Разумеется, хладнокровная жестокость по отношению к другим людям может корениться в самых разнообразных нравственно-психологических механизмах человека, быть связана с весьма различными чертами его характера. Мы не должны сбрасывать со счетов и относительную самостоятельность, инерцию действия уже сложившихся нравственно-психологических механизмов.
Существует также целая группа социально-психологических условий, благоприятствующих жестокости, которую западные социологи и психологи многозначительно окрестили синдромом «агрессивности на почве бессилия». Именно бессилие одиночки, не способного что бы то ни было изменить в окружающем, ощущение заброшенности и неполноценности пытаются преодолеть с помощью жестокого насилия, «принудительного взлома» стены равнодушия, созданной другими людьми. Самоутверждение через насилие и жестокость, причем в особых исторических, психологических формах самопереживания, – характернейшая черта «отклоняющегося поведения» в буржуазном мире в XX столетии.

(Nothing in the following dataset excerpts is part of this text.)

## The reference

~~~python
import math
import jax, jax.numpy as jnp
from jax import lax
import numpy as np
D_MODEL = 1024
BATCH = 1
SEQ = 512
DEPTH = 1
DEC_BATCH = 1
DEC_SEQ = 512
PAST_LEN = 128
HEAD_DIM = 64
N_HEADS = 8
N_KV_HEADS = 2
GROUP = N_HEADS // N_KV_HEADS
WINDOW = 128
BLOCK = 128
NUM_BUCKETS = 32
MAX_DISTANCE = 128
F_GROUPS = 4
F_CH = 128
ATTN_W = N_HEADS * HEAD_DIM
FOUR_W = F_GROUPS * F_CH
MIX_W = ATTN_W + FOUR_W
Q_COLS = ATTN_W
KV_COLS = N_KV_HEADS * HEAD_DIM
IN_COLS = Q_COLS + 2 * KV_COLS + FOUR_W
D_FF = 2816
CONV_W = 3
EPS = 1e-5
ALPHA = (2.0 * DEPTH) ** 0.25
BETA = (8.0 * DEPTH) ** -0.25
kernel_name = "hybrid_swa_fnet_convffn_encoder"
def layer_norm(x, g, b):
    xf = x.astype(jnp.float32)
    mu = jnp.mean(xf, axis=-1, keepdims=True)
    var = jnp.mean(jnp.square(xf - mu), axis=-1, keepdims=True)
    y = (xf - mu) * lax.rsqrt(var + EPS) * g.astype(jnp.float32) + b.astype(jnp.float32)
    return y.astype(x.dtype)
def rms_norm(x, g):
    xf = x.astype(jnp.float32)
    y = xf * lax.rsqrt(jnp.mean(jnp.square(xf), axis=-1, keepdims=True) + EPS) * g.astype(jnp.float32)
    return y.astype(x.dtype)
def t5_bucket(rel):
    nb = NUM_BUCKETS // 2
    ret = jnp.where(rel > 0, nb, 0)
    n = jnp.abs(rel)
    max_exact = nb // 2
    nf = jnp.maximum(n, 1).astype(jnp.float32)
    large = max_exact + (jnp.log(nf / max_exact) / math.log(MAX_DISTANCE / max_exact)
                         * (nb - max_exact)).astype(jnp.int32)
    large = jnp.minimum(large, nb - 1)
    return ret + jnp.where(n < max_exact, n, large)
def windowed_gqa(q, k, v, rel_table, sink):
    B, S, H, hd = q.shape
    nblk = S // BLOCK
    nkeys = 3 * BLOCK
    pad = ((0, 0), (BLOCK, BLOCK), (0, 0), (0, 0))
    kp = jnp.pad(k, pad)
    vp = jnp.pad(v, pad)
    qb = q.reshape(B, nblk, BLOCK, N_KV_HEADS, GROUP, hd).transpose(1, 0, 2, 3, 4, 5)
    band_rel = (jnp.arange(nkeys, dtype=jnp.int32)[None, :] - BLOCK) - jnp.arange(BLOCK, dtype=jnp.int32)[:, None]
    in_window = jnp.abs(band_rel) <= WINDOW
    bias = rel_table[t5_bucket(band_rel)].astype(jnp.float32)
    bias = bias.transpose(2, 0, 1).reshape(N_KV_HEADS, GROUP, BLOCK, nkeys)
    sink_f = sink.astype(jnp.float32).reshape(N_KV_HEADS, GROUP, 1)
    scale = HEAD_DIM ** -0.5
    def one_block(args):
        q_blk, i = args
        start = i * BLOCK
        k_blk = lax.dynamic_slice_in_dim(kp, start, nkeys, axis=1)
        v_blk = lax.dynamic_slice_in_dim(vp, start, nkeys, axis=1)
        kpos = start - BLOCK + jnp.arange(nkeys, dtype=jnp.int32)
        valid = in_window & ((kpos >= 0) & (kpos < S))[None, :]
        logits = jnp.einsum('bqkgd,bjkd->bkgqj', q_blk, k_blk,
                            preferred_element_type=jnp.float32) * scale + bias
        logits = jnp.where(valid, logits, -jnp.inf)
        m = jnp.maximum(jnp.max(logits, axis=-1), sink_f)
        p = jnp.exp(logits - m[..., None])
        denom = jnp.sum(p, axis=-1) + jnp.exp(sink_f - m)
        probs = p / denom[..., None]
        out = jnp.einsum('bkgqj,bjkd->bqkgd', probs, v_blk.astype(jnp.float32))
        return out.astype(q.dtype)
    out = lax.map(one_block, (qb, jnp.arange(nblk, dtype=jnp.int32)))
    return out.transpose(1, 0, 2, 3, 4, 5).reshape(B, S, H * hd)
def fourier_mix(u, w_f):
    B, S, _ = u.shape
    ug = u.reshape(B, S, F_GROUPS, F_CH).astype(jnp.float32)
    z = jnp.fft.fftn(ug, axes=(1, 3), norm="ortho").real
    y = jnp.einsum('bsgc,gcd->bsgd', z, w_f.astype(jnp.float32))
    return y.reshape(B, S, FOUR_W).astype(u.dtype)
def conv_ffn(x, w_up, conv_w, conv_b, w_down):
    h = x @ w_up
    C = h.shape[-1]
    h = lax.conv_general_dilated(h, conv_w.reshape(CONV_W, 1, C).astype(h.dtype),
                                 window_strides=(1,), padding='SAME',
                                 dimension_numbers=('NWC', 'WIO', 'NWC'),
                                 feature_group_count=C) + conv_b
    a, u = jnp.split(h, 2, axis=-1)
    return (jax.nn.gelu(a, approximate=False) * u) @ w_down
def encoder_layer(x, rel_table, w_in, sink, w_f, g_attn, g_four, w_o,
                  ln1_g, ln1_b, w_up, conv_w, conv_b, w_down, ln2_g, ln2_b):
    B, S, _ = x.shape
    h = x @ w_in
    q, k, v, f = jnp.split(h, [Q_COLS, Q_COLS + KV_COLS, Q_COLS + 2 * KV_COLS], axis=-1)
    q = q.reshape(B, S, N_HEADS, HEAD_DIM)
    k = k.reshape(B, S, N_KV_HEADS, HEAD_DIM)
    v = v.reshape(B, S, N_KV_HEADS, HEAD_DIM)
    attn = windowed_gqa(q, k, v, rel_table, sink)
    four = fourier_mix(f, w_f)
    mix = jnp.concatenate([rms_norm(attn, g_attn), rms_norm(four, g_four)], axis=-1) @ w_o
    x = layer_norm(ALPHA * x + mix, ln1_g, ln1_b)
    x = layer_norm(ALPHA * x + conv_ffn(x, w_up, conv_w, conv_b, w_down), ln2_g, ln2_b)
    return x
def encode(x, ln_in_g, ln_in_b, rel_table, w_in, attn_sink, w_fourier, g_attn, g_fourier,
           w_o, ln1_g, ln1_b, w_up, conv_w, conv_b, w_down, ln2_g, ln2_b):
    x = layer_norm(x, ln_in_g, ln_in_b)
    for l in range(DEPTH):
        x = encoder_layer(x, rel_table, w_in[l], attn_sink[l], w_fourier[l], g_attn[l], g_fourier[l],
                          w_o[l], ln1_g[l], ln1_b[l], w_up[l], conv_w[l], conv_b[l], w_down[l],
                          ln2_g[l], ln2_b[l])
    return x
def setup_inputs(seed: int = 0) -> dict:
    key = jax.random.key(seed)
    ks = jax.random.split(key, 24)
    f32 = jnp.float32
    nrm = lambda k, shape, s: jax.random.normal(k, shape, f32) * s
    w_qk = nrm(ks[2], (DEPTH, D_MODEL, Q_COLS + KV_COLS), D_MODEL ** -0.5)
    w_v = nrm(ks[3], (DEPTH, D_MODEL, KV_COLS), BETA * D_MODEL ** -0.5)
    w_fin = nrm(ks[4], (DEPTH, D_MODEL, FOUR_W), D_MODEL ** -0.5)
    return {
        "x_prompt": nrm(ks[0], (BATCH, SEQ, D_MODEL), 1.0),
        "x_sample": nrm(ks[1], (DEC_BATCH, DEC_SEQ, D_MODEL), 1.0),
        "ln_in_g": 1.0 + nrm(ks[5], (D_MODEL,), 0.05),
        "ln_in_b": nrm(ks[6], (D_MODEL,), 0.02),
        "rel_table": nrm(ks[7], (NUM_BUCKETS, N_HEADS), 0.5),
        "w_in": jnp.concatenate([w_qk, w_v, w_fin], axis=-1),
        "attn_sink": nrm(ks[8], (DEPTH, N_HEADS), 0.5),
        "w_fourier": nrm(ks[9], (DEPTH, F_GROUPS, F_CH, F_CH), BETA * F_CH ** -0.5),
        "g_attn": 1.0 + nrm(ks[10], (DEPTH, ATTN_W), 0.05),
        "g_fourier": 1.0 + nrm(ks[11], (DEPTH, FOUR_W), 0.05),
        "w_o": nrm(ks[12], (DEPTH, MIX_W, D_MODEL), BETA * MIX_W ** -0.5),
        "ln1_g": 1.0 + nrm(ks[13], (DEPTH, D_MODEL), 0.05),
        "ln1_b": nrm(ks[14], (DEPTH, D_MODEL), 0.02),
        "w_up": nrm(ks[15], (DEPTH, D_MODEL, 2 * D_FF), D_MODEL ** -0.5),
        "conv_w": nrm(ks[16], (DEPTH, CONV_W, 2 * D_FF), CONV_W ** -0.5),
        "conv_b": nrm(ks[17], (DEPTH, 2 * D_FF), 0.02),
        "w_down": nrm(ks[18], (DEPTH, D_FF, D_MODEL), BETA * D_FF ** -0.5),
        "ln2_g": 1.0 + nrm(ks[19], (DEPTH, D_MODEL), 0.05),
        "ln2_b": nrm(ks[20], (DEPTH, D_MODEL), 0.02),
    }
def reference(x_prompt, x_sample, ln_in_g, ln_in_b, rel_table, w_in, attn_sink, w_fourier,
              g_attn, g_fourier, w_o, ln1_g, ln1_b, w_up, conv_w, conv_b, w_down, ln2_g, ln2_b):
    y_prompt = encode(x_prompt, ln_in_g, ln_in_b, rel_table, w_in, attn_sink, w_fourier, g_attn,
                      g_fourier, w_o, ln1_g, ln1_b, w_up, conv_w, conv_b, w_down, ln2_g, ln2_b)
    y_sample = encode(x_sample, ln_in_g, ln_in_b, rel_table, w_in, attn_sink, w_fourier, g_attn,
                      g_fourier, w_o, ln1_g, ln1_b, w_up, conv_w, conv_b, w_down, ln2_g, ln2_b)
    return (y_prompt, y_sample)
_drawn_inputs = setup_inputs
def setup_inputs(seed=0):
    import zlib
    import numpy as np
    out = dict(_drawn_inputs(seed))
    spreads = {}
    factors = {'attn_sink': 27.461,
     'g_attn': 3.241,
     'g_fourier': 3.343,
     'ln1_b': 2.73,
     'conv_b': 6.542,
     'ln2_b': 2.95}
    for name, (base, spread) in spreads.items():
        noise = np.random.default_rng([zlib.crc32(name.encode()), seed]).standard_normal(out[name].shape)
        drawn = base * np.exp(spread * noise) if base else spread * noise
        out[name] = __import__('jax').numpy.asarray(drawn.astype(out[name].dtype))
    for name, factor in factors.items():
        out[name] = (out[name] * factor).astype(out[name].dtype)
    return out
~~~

Внешне «безмотивные» преступления могут проистекать также из состояния полной отчужденности индивида от господствующих моральных ценностей, из-за отсутствия сколь бы то ни было значимых межличностных контактов. Вспомним, например, с каким спокойствием равнодушия Мерсо, герой известной повести Камю «Посторонний», совершает убийство, то ли потому, что «солнце так пекло, что тяжело было стоять неподвижно под огненным ослепительным дождем, падавшим с неба», то ли потому, что «особенно болел лоб и под кожей, во всех… венах билась кровь», то ли потому, что в руках «случайно» оказался револьвер. Очевидно, однако, что действительные мотивы преступления следует искать не в подобных «абсурдных подробностях», а в том, что для Мерсо «не существует абстрактных чувств, он предельно «заземлен» и живет конкретным ощущением настоящего, быстро текущего времени. Натура Мерсо такова, что его физические потребности не только отражаются в его поведении, но, как он признался, и определяют его чувства»1.
1 Кушкин Е. П. Альбер Камю. Ранние годы. Л., 1982, с. 164, 166.
«Все же остальное, что связывает человека с другими,- мораль, идеи, труд, творчество,- для Мерсо обесценено и лишено смысла»2.
2 Там же, с. 160.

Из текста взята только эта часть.